Blue Screen of Death in the Movie Theater:

Microsoft to drive digital movie theaters

A sad, sad day. Excuse me, my movie crashed, I want a refund? And about those MS ads you allow to be shown before every movie, screw you too!

“We’re sorry, but you must have a Microsoft Passport account to enter this movie theater”

“Bill Gates thanks you for coming, enjoy the show.”

“Your attendance has helped ensure the continued monopolization of the tech sector by Microsoft. We thank you! Enjoy the show, and no, those are not digitally inserted subliminal messages.”

“Pick up your Bill Gates bobble head at the snack counter, free with any upgrade to Windows 2003”

“Would you like butter on your Pentium?”

“Thank you for your patronage at Landmark Theaters. The show will begin shortly. Scanning for Viruses. You are infected. Please leave the theater in an orderly fashion.”

“Hey you, Mr. Jobs! Outta the theater!” — Webdog

and the coup de grace:

“In case of emergency, please find the Start door to exit.”


  1. We have detected a technical problem with your movie. Please reinstall the movie to continue.

    Thank you for coming to watch the movie. You must now reboot to continue.

    The application ‘movie’ is not responding. End Now? Continue waiting for hell to freeze over?

    There are critical updates available for ‘movie.’ Installing them may actually permit movie to play.

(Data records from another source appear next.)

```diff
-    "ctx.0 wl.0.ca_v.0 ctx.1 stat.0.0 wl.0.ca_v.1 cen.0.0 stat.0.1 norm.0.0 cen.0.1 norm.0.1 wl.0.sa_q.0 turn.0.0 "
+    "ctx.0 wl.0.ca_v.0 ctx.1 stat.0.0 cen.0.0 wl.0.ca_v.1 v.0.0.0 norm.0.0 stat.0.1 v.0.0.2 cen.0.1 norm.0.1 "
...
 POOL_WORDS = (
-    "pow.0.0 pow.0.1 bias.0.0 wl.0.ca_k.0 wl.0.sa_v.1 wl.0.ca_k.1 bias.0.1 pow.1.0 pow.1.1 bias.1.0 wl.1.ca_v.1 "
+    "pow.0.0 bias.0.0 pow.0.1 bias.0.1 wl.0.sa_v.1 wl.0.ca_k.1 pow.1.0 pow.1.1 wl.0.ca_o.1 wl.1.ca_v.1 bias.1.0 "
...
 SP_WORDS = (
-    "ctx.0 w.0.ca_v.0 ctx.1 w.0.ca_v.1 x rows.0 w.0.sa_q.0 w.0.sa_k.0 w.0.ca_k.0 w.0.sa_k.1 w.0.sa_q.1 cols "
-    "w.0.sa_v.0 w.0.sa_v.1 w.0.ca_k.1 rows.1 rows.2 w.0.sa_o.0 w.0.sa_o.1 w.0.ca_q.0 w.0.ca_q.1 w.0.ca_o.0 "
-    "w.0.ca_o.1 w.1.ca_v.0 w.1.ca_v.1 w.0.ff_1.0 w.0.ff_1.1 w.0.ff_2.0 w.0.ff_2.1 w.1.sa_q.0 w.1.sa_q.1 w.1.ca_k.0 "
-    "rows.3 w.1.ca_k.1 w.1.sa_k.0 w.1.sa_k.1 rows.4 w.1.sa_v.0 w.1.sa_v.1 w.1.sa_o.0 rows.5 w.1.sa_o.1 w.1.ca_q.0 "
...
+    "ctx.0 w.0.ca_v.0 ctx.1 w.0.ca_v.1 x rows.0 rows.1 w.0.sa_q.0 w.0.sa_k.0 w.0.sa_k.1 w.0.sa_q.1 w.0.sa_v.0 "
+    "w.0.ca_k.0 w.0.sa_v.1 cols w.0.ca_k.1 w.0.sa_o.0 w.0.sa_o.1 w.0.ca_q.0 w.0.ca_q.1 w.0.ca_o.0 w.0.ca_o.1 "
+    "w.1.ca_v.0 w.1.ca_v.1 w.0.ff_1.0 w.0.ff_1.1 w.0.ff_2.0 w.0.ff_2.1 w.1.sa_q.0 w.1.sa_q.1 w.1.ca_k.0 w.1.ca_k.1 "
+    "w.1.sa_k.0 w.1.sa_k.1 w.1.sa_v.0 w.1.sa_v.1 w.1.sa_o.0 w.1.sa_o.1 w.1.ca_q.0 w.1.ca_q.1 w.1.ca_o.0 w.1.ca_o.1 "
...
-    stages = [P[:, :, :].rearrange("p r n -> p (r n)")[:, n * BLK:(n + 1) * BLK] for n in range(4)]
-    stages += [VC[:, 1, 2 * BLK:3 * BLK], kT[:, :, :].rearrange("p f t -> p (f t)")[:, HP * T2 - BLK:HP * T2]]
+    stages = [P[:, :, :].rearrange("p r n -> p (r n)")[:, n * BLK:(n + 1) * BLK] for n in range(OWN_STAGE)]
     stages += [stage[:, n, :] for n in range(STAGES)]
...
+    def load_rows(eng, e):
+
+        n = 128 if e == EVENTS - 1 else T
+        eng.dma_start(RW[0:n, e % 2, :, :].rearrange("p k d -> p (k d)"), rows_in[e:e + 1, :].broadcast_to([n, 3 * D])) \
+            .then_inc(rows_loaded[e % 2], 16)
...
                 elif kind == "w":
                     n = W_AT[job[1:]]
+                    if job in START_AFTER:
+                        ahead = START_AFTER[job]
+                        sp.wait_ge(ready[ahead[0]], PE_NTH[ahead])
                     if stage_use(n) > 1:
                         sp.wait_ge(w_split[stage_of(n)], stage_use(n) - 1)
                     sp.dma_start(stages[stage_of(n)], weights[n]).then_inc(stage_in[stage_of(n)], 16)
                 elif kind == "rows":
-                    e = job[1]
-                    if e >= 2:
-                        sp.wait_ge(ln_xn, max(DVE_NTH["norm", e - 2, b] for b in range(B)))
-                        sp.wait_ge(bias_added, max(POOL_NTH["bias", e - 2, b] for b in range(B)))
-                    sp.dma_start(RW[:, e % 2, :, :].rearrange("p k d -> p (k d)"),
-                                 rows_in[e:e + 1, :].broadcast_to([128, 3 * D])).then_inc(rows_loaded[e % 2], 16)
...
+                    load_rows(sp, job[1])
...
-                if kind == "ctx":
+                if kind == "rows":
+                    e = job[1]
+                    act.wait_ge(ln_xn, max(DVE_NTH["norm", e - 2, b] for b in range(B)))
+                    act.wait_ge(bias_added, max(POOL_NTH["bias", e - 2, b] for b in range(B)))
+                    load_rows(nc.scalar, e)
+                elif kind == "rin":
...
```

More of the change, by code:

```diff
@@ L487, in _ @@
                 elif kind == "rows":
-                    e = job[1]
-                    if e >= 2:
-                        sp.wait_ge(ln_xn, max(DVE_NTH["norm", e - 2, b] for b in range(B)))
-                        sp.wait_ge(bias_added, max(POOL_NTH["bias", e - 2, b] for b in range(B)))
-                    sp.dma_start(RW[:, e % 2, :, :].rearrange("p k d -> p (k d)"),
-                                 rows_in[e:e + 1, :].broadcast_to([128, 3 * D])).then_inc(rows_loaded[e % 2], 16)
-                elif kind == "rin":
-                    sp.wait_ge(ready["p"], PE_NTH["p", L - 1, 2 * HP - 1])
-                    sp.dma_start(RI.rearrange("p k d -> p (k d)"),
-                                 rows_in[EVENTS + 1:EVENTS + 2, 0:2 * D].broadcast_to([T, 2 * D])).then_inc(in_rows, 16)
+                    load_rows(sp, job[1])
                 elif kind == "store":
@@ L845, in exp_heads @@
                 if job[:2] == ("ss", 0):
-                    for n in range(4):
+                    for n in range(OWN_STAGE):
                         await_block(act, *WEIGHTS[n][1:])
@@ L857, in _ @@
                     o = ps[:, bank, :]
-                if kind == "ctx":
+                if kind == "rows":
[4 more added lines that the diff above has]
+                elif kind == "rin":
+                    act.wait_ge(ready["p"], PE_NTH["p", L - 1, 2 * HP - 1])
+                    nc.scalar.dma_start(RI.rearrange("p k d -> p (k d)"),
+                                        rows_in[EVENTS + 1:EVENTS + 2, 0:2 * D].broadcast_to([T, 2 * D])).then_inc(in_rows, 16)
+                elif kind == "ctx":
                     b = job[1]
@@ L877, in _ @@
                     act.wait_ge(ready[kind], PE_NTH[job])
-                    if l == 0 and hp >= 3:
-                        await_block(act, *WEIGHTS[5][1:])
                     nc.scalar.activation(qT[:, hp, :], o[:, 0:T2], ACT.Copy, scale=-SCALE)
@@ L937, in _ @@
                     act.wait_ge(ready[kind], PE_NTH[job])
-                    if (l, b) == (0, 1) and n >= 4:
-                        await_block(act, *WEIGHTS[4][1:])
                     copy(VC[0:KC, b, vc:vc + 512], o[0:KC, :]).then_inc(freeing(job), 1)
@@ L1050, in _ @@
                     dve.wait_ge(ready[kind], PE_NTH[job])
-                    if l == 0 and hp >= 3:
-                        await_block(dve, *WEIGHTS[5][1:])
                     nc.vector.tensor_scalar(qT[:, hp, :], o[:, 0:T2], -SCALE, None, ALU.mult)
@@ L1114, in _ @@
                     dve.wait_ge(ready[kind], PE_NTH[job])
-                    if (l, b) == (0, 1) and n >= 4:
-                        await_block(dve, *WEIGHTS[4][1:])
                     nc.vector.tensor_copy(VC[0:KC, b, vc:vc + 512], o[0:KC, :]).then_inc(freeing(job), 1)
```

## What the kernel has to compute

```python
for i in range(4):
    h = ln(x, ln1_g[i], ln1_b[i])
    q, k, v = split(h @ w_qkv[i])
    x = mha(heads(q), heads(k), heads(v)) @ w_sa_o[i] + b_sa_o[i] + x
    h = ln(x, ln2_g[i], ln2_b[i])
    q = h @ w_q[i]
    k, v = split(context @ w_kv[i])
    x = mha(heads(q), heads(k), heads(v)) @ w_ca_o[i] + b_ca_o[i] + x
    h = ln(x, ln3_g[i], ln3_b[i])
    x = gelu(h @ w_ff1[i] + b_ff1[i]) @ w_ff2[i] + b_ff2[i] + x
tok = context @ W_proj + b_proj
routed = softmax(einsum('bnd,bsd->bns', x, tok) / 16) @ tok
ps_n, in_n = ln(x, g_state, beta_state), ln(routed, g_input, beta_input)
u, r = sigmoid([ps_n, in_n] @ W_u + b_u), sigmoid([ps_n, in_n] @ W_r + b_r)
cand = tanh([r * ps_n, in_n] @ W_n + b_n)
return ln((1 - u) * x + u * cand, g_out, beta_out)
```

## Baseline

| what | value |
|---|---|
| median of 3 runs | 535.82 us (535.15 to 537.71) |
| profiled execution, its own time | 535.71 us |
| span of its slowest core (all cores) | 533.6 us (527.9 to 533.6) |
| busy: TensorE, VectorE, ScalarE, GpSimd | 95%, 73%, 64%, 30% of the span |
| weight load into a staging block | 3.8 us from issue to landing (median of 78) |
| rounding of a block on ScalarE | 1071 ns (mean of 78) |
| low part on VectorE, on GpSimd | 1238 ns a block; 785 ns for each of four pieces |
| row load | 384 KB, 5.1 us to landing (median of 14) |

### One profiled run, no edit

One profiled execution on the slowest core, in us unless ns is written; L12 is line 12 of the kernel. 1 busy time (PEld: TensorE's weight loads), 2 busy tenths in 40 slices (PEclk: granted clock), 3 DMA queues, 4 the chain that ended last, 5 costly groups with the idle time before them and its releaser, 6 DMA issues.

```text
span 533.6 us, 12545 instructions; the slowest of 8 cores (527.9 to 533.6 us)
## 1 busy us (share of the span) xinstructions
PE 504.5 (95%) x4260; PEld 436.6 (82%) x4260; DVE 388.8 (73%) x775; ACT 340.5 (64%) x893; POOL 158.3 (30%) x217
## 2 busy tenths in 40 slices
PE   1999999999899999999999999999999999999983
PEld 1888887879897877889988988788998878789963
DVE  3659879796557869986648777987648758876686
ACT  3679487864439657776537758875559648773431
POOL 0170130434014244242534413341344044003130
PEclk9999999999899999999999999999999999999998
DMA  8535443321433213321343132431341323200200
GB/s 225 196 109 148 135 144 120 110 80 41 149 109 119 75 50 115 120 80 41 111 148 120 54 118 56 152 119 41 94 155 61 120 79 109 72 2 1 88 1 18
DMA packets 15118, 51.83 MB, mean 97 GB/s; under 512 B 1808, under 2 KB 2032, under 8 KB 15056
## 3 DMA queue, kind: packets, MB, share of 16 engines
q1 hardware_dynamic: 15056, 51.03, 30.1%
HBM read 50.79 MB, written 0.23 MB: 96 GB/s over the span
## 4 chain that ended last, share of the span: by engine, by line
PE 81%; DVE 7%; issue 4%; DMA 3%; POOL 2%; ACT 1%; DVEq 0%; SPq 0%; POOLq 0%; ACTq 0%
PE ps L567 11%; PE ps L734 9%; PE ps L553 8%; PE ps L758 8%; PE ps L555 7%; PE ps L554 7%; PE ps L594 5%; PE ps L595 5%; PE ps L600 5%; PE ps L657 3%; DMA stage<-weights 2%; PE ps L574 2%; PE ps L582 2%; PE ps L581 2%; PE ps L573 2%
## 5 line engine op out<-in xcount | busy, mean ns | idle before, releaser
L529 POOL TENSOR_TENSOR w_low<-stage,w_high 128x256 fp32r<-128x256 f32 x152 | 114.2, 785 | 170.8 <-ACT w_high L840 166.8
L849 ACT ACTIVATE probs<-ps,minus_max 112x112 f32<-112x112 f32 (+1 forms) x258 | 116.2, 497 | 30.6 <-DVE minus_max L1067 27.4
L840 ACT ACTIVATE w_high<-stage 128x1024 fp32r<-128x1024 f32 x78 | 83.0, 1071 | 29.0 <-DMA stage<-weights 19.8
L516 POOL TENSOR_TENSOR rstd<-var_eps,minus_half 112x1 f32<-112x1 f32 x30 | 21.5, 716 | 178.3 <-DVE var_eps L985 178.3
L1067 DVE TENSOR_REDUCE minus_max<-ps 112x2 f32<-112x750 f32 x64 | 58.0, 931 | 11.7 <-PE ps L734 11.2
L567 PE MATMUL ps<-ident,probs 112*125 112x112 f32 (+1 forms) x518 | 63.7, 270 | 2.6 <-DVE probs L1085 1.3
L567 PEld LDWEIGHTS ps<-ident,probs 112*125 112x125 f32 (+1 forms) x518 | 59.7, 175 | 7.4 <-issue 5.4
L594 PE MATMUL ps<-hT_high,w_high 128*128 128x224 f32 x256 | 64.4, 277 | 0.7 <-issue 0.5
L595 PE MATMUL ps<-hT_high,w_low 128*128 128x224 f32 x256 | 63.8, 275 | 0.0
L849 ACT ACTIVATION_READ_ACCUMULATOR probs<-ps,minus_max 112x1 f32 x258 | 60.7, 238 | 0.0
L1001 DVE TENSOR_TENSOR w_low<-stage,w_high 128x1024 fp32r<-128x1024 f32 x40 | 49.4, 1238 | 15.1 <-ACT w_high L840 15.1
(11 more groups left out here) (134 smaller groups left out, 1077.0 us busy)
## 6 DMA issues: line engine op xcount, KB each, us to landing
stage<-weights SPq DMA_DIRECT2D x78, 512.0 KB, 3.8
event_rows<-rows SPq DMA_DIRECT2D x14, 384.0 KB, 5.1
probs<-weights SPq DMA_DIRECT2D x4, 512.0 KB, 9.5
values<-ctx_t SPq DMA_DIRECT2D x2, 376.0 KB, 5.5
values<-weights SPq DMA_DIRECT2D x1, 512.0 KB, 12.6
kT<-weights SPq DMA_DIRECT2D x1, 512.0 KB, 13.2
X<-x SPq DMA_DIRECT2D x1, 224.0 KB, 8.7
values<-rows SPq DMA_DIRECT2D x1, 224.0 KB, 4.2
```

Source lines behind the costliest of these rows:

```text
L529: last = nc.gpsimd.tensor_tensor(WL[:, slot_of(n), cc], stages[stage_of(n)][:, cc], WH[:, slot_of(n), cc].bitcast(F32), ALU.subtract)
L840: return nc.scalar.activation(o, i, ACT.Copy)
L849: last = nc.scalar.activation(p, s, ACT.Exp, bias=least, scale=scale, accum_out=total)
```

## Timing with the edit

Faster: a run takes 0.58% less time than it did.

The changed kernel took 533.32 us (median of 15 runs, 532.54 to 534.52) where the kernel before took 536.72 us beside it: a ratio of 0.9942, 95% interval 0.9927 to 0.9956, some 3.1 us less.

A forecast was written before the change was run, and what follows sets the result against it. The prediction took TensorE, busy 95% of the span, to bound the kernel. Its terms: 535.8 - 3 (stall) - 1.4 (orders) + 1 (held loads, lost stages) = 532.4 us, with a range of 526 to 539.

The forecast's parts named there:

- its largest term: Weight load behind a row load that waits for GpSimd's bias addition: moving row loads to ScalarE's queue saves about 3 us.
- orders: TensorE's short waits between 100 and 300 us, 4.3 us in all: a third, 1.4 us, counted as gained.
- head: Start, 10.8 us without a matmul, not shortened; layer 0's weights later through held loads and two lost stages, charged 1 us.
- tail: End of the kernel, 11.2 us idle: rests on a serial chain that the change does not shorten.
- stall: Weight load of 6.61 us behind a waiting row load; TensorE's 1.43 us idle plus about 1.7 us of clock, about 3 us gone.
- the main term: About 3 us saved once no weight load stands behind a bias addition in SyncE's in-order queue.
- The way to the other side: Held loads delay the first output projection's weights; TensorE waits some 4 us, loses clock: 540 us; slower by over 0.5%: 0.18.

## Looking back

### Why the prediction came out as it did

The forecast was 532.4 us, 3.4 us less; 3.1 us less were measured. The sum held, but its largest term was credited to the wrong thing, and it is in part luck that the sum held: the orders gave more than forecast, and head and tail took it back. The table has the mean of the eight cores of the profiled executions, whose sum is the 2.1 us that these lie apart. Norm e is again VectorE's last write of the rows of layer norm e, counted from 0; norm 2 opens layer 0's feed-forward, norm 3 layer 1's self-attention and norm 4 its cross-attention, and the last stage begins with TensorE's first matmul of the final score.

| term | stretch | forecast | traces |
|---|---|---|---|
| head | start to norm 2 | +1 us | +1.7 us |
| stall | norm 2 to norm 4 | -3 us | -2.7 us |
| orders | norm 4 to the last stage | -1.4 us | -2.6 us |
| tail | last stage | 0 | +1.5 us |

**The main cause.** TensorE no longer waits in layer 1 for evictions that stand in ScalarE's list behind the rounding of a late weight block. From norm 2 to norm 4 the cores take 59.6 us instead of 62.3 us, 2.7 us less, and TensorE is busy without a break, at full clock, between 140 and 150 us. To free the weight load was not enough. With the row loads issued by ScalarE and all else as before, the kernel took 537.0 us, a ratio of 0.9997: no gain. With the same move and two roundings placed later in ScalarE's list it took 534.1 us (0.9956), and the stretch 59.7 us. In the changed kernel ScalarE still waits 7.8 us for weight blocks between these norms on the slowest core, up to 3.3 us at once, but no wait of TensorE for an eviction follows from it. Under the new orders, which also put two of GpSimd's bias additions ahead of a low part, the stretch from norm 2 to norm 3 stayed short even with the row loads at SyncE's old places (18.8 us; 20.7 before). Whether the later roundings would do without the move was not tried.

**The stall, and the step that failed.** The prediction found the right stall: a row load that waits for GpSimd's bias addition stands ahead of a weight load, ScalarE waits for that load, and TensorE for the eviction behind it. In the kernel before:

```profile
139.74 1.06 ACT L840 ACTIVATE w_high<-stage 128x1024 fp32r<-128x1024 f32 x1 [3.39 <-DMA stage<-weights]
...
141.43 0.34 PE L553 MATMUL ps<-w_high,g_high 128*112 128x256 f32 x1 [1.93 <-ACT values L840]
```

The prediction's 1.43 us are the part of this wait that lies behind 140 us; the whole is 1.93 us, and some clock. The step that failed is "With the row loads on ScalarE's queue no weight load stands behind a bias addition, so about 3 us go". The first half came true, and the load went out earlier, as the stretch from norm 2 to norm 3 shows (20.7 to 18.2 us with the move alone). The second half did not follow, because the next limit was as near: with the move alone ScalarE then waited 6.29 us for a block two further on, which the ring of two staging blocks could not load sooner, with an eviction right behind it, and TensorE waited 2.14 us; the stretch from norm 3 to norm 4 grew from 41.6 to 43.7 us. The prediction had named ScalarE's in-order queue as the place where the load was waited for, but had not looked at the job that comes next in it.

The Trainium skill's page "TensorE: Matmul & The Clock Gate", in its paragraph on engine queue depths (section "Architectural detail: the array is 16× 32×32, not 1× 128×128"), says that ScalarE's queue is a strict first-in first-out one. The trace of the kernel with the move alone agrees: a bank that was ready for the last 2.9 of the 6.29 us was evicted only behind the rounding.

    There are insufficient system resources available to play ‘movie.’ Charging your credit card to upgrade system to allow ‘movie’ to play.

    The disk, ‘movie’ cannot be read. Click OK to format…

    Who do we want you to be today?

  2. “Welcome to MS Theatre. Automatic Updates are available.”

    “Please enter registration code before sitting down.”

    “Thank you for visiting MS Theatre. Seats are available only to those with the Professional version of their membership.”

    Lights go down, curtain opens, you start to see machine boot up on the screen and then…blue screen of death. Then you hear the voice of the computer from “War Games.” “How about a game of chess?”